Phytoplankton change in the North Atlantic

Abstract

A marked increase in global temperature over the last century was confirmed by the second Assessment Report of the Intergovernmental Panel on Climate Change¹. Here we report significant positive and negative linear trends from 1948 to 1995 in phytoplankton measured by the Continuous Plankton Recorder survey in the northeast Atlantic and North Sea that might reflect a response to changing climate on a timescale of decades. Spreading of unusually cold waters² from the Arctic might have contributed to the decline in phytoplankton north of 59^o N. Further south, phytoplankton season length and abundance seem to have increased.

Main

The Continuous Plankton Recorder (CPR) survey³ is the only biological monitoring programme that operates on an ocean basin scale. Merchant ships voluntarily tow CPRs, at a depth of ∼10 m, on their normal routes of passage⁴. The survey is unique in that the methodology and plankton analysis procedures for ∼ 400 taxa and Phytoplankton Colour have been maintained with little change for more than 50 years.

Phytoplankton Colour is a visual index of chlorophyll based on the intensity of the green coloration of the CPR filtering silk, which is assigned numerical values in four categories. Calculated annual primary production averaged for seven areas of the North Sea⁵ is statistically comparable to mapped Phytoplankton Colour averaged for the same areas (r²=0.9, p<0.01), suggesting that the colour index might also reflect variation in plant production in the sea.

Results averaged for each month during 1948-95 for three areas of the North Sea and northeast Atlantic (Fig. 1) were analysed. An increasing trend is evident in the North Sea and the Atlantic between 52^o and 58^o N (Fig. 2), with evidence for a stepwise increase after the mid-1980s. The results for these areas show similar changes in trend and increased season length over the years 1981-91 to a satellite-derived vegetation index for the Northern Hemisphere above 50^o N (ref. 6). An inverse pattern of change is seen in Phytoplankton Colour for the northern northeast Atlantic in an area that has tended to experience colder surface temperatures.

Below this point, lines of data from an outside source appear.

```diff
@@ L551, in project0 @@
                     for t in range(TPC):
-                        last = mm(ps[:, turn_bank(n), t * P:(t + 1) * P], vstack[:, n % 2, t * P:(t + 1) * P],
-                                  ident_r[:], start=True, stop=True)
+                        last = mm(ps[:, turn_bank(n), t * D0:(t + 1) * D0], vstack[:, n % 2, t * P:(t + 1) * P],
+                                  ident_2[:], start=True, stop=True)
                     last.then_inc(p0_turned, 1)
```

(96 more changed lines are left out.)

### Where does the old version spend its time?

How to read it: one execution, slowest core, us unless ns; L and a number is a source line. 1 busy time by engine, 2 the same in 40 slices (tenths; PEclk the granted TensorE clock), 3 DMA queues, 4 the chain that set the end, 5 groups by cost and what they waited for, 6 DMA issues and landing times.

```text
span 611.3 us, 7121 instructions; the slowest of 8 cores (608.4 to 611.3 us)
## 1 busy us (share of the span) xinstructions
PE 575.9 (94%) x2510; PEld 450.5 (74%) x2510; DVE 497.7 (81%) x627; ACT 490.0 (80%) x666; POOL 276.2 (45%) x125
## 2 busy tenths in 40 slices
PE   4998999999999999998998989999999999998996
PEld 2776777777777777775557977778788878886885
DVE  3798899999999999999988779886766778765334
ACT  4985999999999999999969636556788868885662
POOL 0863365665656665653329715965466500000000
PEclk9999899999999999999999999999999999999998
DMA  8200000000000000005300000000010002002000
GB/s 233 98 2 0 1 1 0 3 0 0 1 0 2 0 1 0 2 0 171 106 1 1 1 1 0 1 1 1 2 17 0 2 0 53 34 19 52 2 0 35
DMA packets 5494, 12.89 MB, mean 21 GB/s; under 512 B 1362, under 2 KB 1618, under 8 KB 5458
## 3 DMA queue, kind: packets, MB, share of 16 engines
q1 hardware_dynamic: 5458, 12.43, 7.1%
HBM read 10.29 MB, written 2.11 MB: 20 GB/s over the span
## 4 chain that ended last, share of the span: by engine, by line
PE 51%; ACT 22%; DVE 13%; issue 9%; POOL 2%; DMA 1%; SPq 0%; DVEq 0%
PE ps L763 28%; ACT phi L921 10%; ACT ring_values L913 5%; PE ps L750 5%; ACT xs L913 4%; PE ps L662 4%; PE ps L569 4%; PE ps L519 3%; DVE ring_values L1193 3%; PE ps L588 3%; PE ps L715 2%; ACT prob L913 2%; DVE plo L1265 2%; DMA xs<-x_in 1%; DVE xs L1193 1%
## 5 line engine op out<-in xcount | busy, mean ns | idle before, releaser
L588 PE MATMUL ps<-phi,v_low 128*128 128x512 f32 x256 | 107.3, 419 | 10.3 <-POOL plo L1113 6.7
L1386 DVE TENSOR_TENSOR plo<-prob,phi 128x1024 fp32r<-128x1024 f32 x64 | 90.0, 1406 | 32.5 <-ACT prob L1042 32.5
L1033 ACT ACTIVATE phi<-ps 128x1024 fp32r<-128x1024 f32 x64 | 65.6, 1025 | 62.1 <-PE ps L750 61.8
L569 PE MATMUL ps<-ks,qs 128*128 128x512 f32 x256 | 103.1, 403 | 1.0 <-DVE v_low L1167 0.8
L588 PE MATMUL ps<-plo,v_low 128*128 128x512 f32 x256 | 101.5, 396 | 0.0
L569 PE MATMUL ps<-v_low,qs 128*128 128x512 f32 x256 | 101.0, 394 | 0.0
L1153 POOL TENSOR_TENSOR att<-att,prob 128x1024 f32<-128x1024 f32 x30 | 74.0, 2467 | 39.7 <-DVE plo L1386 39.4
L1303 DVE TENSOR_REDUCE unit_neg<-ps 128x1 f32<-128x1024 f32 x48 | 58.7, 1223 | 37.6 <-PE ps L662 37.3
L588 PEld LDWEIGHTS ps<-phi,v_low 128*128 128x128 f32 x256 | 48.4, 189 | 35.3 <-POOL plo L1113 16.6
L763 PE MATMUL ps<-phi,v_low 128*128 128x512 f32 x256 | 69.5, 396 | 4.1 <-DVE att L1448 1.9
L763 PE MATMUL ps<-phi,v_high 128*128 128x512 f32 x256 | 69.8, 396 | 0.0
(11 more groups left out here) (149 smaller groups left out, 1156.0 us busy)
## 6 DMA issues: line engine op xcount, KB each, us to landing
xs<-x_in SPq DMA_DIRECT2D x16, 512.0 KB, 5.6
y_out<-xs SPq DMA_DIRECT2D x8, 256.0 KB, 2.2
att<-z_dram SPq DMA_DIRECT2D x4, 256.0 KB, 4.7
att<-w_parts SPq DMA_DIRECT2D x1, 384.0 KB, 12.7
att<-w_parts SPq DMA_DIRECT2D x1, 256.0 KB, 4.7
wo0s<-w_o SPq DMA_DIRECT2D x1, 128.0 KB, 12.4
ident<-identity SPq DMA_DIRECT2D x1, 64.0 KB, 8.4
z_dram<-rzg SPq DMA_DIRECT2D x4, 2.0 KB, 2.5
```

Figure 1: A map defining the boundaries of the three areas for which Phytoplankton Colour data have been averaged.

The eastern boundary of the Atlantic areas coincides approximately with the 200-m contour at the shelf edge.

Figure 2: Contour plots of mean monthly Phytoplankton Colour during 1948-95 for the central (C) North Sea, central northeast (CNE) Atlantic and northern northeast (NNE) Atlantic.

A regression applied to the data with the seasonal signal removed by a centred 12-month running mean is highly significant: NNE Atlantic r²=−0.46, CNE Atlantic r²=0.59, central North Sea r²=0.52; p<0.001 in all three cases.

The eastward spread of negative-anomaly sea-surface temperatures towards the Faeroes in the northern northeast Atlantic² is most likely to be related to progressive changes in regional atmospheric forcing. Changes in the North Atlantic Oscillation have altered the centre of deep-water convection from the Greenland Sea to the Labrador Sea after 1988 (ref. 7). The likely sources of these colder waters are stronger westerlies, increased formation of Arctic surface water in the Greenland Sea and/or a larger export of fresh water from melted ice⁸ and permafrost⁹ in and around the Arctic Sea as a response to high positive-temperature anomalies in northern Eurasia and Alaska.

Our observations provide the first marine surface time-series evidence for a vegetation response to what seems to be climatic forcing. This has implications for CO₂ fluxes and the productivity of the North Atlantic. The results draw attention to the possible importance of shelf phytoplankton growth to the global carbon budget, and highlight the paucity of comparable information that exists as time series for other shelf regions and for the Southern Hemisphere.